I think that the first thing that’s important is just understanding how these LLMs think. And you can try this on your own, but when you go and put in a prompt, you’ll see it will have some sort of description on what matters and what it’s going to review when it comes up with the answer. And then if it’s product related, it will recommend a number of products and then allow you to look through those products, click on which one you want to buy, and it will today redirect you to the site to purchase it.
In the future, think you’ll actually be able to, well, I don’t think, I know you’ll actually be able to buy it within that experience. Right. You go a little bit further down and you’ll see sources. You can click on the sources and then what will happen is in a, in a window on the right side, it will show you the different URLs that chat GPT or perplexity or others referenced in their process of trying to answer the question or the prompt that you put in. And we built a tool that looks at all of those indexes then.

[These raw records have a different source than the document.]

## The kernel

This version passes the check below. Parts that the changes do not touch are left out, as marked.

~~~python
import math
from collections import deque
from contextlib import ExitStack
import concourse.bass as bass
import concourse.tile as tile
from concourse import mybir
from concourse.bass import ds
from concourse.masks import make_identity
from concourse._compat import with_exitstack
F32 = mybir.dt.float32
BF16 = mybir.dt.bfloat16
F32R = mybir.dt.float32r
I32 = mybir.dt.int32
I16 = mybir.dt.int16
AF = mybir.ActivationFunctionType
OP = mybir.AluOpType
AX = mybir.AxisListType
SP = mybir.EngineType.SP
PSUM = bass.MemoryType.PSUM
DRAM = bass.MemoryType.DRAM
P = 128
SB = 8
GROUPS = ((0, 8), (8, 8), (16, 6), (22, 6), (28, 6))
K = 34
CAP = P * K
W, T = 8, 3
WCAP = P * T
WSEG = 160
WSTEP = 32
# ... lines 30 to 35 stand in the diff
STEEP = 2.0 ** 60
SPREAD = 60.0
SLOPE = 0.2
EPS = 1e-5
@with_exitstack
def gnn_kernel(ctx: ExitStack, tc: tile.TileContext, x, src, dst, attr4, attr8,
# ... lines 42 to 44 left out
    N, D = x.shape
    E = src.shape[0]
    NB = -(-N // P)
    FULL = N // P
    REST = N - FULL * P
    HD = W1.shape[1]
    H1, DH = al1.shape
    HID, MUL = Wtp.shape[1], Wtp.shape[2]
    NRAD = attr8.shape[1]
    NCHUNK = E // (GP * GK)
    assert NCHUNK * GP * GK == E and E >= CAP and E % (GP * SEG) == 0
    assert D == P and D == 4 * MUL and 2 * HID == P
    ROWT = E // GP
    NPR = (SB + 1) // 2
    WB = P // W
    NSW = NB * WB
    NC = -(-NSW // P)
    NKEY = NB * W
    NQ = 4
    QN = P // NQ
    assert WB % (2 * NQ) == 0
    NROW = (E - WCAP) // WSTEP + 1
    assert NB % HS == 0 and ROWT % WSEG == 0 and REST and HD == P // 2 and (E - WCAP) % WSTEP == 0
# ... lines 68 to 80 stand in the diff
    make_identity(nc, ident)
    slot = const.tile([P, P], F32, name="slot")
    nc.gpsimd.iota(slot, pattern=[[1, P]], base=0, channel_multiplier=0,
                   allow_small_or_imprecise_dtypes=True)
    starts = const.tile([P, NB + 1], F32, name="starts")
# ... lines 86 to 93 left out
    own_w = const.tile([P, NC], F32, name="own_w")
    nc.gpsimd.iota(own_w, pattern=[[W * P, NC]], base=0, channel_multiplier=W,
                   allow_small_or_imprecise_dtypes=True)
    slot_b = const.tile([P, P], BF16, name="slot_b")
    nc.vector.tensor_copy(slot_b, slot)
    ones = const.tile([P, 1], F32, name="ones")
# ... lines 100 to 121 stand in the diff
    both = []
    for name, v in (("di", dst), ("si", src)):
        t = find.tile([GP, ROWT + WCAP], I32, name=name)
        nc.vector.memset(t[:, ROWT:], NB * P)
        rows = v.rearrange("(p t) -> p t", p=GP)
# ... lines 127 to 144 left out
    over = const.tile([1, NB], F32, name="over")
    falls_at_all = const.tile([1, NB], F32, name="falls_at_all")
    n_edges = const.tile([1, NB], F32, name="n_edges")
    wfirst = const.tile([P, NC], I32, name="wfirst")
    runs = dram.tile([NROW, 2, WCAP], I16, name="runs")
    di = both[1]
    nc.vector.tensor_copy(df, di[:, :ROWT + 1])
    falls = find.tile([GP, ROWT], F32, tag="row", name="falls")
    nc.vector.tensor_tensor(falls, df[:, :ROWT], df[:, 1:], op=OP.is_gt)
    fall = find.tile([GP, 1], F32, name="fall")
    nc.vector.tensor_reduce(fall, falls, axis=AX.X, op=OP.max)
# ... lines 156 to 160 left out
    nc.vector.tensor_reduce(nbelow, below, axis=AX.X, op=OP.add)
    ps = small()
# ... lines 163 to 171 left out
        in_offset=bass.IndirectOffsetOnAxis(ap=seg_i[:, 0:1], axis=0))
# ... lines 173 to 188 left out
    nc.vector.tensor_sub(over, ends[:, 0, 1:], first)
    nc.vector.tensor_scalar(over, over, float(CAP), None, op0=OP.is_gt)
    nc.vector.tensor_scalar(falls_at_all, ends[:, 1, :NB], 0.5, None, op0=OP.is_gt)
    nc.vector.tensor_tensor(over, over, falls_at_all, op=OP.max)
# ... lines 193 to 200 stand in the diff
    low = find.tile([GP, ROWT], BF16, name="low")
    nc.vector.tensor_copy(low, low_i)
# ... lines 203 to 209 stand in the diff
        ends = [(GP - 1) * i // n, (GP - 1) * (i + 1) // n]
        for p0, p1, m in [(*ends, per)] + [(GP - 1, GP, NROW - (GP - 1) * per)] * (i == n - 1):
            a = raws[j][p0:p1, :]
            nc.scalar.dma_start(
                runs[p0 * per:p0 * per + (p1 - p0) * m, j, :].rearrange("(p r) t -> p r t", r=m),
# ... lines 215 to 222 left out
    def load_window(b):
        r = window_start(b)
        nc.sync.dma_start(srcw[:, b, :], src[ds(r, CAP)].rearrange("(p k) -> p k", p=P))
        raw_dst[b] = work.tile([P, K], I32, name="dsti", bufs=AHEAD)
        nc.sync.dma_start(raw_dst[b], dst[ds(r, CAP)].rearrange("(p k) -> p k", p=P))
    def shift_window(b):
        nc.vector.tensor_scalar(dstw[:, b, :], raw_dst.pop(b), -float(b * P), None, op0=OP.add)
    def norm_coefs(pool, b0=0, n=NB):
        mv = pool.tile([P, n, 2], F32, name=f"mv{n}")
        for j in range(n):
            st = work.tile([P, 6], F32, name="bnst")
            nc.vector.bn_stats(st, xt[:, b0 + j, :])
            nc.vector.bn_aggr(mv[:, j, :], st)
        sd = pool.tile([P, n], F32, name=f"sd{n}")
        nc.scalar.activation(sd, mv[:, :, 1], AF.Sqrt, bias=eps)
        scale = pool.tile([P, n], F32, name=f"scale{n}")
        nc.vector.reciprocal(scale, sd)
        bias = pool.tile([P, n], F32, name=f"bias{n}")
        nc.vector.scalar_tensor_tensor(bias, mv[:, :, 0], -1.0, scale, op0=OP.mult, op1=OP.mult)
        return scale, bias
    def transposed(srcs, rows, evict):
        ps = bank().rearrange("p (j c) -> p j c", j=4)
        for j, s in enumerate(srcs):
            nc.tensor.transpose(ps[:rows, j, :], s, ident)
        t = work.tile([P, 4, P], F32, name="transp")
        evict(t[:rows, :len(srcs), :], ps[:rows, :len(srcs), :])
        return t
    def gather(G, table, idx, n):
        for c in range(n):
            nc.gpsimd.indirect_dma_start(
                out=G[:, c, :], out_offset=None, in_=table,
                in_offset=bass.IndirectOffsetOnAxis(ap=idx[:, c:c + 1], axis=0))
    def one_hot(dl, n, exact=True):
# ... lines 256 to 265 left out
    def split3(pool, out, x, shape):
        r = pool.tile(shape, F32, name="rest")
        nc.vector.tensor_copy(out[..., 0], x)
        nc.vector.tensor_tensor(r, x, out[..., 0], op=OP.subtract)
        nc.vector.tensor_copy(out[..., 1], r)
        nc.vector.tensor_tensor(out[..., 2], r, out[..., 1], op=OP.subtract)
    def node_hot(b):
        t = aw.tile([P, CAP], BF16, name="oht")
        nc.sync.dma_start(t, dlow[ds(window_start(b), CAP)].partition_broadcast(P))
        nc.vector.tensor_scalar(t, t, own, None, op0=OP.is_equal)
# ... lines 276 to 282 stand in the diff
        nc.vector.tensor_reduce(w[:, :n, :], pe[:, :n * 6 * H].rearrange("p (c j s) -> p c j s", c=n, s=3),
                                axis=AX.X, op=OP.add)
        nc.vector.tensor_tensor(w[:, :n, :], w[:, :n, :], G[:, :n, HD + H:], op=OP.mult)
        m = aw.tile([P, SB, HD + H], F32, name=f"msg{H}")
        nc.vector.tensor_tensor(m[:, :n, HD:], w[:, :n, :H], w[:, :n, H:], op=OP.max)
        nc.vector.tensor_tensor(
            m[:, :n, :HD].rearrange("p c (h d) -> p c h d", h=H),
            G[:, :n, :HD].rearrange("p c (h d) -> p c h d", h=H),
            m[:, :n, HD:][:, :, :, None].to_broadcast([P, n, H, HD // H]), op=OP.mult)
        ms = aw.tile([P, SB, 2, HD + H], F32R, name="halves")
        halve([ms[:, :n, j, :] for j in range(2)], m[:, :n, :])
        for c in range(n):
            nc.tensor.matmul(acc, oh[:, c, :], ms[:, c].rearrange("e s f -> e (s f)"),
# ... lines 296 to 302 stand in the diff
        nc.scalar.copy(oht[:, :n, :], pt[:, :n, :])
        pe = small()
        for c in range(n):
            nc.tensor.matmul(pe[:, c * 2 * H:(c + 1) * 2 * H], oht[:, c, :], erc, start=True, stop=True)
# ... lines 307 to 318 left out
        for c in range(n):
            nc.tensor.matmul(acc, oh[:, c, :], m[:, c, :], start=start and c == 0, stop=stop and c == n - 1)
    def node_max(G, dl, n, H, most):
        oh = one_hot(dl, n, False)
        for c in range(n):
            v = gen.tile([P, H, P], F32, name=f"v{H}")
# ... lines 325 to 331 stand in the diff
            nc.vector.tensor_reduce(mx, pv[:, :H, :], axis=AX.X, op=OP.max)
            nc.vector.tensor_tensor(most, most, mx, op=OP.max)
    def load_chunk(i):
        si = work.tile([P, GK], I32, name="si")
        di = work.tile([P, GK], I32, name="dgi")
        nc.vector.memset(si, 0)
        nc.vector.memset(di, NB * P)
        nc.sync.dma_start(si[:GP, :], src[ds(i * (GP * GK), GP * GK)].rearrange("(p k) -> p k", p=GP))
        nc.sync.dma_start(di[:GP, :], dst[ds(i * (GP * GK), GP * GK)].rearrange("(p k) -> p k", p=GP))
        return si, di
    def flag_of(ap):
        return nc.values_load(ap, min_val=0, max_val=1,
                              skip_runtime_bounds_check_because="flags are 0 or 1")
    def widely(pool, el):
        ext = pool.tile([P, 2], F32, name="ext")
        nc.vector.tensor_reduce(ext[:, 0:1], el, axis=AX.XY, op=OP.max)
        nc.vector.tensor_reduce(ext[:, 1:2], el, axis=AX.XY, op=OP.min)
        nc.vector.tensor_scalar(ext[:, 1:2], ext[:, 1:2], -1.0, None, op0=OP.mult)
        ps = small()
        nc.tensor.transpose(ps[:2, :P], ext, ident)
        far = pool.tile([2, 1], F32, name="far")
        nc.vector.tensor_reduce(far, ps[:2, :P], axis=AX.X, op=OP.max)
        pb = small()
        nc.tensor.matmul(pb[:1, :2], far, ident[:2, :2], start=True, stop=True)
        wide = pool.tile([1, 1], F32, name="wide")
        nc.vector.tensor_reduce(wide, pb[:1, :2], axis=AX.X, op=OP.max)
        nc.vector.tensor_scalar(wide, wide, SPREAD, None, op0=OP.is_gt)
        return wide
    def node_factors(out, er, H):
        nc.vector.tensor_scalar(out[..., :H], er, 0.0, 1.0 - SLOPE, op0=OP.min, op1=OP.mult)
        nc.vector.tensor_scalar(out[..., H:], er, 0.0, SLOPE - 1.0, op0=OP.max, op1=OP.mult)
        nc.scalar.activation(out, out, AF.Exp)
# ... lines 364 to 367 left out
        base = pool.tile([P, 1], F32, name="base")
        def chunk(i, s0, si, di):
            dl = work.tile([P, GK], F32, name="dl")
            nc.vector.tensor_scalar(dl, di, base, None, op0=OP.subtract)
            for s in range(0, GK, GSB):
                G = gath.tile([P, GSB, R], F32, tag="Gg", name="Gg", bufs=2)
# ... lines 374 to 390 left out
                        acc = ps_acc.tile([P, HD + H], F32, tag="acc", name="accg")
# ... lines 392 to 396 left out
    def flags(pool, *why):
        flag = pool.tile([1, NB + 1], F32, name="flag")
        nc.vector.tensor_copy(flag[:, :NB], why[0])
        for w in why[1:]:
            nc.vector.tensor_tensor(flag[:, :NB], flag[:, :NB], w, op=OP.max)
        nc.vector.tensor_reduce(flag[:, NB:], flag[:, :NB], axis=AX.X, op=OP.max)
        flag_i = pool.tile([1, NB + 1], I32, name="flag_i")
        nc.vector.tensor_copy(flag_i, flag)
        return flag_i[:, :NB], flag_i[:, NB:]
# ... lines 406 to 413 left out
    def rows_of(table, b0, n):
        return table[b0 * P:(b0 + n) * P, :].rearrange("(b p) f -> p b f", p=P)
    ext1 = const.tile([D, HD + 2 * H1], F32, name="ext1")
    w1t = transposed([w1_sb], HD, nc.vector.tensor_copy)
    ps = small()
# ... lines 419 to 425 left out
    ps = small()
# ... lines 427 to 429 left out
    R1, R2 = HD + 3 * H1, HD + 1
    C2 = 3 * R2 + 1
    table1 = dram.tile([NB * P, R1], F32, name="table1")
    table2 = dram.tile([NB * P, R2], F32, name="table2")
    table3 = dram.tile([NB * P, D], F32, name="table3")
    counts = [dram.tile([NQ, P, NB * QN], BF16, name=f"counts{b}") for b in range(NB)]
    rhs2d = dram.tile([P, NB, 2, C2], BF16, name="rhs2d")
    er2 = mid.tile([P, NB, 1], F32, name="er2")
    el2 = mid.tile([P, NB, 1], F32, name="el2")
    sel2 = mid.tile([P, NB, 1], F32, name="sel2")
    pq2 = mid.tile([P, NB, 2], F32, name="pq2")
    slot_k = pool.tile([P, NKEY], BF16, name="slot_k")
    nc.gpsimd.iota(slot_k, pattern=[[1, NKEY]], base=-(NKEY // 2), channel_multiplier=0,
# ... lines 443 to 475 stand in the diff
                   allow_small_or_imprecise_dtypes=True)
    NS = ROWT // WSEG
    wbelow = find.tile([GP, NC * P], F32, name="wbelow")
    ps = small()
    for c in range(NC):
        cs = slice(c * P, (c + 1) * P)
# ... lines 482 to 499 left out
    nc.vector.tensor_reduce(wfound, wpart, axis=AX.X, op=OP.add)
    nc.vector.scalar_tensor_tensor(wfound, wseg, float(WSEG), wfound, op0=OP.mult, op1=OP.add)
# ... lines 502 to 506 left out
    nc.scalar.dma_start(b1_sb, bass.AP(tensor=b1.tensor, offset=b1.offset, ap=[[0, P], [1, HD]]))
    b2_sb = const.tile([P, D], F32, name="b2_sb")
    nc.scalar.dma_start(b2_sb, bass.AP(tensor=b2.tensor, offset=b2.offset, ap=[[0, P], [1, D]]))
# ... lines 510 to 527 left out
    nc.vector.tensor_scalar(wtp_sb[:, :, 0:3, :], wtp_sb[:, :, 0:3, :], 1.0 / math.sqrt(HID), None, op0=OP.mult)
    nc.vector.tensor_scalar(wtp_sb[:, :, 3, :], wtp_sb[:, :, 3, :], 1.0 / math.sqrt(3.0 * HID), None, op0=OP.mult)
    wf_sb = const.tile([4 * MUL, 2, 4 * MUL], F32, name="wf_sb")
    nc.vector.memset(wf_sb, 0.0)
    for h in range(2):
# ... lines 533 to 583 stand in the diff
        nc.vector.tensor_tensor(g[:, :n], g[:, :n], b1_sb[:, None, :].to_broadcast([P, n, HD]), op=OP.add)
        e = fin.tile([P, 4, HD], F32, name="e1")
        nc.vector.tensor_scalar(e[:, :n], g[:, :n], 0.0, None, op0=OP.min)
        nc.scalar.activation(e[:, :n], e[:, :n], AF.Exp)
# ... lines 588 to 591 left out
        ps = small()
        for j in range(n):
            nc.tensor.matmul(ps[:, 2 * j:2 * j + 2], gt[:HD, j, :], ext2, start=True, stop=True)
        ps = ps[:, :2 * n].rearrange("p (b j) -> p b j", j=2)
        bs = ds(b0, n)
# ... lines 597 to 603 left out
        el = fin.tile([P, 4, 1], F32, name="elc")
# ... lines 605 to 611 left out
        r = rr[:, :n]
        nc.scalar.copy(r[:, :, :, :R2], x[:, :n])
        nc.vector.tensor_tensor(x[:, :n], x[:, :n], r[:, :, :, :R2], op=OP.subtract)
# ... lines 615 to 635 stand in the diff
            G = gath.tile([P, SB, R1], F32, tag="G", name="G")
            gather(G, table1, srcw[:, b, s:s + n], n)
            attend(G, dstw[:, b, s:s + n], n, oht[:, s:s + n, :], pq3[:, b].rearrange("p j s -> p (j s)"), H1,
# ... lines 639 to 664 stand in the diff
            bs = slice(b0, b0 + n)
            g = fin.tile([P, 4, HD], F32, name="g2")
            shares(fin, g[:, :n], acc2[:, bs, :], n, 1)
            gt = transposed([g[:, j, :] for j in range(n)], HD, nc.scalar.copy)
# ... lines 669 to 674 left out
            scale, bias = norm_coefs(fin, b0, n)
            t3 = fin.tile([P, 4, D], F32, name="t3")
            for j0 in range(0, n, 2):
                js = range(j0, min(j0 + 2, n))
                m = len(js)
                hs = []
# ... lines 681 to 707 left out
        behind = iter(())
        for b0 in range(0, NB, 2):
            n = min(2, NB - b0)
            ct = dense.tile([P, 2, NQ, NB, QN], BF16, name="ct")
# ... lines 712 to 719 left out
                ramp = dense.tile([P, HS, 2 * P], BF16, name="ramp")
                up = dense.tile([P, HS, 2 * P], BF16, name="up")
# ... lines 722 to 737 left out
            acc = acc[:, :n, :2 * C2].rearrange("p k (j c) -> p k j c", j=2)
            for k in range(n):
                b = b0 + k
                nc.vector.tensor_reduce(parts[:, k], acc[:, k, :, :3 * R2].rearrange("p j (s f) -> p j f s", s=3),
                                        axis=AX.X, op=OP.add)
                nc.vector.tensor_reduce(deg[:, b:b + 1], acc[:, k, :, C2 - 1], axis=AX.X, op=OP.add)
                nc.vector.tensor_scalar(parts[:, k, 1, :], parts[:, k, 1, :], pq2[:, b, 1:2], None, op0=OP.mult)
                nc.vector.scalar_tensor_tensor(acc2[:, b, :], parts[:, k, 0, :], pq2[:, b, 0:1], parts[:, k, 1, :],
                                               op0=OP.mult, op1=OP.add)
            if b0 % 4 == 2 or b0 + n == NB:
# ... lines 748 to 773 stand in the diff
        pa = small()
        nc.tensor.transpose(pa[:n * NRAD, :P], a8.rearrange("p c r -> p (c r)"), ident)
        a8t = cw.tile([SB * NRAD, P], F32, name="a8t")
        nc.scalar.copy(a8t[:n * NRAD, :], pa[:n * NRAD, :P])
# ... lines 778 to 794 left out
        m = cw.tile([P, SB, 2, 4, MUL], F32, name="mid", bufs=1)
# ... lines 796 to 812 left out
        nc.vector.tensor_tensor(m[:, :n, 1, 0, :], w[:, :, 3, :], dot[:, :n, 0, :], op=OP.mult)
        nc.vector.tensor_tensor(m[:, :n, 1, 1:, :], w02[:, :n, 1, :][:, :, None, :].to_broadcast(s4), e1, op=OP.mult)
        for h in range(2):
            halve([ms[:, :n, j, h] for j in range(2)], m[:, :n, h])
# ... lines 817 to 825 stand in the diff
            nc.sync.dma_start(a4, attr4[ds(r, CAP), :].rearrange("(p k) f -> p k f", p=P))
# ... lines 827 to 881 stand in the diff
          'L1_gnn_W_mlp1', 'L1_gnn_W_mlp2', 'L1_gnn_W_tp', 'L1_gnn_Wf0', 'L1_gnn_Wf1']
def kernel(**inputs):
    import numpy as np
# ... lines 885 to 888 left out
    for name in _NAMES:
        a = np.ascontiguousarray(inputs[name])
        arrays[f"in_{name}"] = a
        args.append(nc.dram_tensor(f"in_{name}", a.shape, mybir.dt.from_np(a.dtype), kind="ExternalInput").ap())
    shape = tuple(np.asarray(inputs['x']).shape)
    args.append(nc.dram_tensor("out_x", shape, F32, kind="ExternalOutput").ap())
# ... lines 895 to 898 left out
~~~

and then categorizes them to show, okay, is it product review sites? Is it YouTube? Is it Reddit? Is it own content? What’s actually influencing the answers? And so when we think about how do you influence it, right? It’s content, but it’s not just content for content sake. It’s content that truly answers the question that the individual had. Sometimes,
Greg Shuey (14:18.562)
You know, there’s a set of questions, right? I’ll ask about the best running shoes and then it will say, well, do you want comfort? You know, do you have wide feet? It’ll, ask more and more details and then you’ll provide more and more context. so I think the best way to influence these is to put out content that is built on the principles of great marketing, but also answers every question that an end user can have. think case studies are great. I think tables with data are great.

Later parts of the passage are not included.